---- Record extracts

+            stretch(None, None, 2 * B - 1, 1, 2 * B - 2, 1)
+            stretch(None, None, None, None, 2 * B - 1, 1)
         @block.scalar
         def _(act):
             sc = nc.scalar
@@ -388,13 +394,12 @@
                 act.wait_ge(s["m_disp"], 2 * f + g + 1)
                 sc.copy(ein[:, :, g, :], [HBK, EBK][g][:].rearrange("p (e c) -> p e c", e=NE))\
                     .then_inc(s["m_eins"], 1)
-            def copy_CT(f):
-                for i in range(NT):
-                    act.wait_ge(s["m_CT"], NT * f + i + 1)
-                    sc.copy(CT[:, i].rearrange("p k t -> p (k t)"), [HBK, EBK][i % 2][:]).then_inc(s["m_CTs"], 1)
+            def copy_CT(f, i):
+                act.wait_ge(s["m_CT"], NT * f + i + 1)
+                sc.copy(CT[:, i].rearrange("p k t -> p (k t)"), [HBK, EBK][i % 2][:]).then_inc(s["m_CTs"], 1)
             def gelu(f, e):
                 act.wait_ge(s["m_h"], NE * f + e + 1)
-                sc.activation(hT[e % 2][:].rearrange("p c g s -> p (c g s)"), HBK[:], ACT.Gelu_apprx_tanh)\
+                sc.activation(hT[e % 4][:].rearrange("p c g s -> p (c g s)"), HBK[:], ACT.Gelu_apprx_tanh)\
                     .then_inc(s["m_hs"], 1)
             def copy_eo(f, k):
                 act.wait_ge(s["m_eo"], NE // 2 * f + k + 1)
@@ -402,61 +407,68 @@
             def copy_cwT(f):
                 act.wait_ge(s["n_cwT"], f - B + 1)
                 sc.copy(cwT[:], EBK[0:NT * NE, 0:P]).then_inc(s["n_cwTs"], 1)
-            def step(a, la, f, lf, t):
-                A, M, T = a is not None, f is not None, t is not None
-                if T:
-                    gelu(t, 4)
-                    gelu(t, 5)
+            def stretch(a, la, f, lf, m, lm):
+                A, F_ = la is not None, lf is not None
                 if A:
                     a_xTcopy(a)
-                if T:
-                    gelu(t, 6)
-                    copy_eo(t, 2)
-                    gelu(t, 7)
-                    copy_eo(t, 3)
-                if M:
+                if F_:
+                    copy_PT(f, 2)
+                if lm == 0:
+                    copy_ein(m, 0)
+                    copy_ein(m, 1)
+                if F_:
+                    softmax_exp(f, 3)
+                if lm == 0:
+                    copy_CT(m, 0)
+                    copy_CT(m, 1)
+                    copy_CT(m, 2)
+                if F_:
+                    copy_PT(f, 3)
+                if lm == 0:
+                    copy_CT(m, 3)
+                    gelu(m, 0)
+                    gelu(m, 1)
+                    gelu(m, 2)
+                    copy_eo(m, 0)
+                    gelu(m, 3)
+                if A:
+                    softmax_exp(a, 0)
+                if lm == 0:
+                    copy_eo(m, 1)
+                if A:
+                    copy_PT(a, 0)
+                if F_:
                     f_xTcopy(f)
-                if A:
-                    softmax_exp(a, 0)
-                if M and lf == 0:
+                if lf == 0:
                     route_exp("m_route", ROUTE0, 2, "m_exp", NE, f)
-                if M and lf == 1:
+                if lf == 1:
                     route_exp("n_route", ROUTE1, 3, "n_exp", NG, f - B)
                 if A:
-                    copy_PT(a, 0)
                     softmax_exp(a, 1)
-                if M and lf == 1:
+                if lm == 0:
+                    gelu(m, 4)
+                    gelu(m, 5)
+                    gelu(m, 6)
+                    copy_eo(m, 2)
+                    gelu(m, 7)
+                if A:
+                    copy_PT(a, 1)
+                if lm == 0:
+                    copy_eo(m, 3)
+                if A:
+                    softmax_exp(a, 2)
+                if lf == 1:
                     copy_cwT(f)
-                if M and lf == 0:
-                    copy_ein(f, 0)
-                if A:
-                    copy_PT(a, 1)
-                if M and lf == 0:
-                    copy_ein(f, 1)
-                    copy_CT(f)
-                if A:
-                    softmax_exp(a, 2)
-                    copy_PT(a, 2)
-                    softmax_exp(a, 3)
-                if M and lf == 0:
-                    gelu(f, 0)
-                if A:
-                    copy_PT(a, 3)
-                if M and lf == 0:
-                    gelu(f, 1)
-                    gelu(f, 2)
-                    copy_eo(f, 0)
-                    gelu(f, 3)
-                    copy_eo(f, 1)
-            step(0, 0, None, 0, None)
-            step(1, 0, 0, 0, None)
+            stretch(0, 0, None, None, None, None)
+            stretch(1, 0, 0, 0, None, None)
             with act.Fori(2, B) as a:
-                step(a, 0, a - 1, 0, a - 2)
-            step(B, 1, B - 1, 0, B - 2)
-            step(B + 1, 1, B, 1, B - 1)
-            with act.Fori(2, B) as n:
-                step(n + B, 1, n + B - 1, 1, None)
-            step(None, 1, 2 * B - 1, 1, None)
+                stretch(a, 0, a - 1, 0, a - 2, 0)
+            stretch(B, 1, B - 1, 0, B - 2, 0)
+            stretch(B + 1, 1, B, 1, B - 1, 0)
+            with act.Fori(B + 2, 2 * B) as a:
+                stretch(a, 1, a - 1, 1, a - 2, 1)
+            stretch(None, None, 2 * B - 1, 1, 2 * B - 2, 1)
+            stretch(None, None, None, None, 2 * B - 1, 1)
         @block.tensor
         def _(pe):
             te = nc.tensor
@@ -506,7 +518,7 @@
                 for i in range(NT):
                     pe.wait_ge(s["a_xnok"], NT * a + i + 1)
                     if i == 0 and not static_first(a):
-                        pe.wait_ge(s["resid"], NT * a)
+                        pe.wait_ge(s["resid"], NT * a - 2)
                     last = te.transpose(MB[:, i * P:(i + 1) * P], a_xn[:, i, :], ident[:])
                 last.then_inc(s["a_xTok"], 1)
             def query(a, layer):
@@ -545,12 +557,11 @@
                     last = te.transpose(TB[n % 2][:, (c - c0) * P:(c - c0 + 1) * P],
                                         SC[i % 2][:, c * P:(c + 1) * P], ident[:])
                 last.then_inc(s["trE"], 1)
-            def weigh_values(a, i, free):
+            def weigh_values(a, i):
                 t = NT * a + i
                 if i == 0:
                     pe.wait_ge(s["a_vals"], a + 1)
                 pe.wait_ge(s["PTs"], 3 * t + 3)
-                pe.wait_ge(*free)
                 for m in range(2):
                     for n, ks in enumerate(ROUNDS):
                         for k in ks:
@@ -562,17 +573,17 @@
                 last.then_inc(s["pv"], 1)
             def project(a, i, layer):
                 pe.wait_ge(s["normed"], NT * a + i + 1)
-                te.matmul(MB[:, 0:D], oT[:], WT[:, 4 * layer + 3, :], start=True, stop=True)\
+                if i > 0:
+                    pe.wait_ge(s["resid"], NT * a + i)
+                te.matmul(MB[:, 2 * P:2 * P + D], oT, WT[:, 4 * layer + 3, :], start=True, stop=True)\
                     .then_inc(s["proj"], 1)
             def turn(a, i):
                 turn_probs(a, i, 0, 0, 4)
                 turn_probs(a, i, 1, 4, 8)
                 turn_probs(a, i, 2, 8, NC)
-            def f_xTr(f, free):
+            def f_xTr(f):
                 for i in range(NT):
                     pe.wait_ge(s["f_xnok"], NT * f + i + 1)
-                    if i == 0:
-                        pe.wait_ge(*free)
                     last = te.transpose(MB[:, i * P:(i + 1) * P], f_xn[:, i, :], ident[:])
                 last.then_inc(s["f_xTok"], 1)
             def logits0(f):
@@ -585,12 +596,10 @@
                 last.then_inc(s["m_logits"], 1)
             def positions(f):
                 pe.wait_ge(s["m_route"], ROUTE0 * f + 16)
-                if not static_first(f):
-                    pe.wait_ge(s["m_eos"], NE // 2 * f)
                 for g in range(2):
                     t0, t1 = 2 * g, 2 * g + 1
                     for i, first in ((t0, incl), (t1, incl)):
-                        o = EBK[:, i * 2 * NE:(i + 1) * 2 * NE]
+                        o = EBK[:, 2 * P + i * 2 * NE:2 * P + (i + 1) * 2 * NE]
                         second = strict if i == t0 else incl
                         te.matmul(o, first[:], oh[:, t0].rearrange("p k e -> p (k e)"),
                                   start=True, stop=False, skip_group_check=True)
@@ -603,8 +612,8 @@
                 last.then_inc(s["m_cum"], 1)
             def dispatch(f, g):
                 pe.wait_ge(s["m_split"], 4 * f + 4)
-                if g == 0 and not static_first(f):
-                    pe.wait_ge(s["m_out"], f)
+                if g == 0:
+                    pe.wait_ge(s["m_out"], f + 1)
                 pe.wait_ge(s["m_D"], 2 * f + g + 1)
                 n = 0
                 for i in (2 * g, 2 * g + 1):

--------

> [Exercise aim]
Your task is to retype the entries verbatim, starting with the line that holds "o = EBK[:, 2" and stopping after the line that holds "if g == 0 and".

> [Response to the exercise]
+                        o = EBK[:, 2 * P + i * 2 * NE:2 * P + (i + 1) * 2 * NE]
                         second = strict if i == t0 else incl
                         te.matmul(o, first[:], oh[:, t0].rearrange("p k e -> p (k e)"),
                                   start=True, stop=False, skip_group_check=True)
@@ -603,8 +612,8 @@
                 last.then_inc(s["m_cum"], 1)
             def dispatch(f, g):
                 pe.wait_ge(s["m_split"], 4 * f + 4)
-                if g == 0 and not static_first(f):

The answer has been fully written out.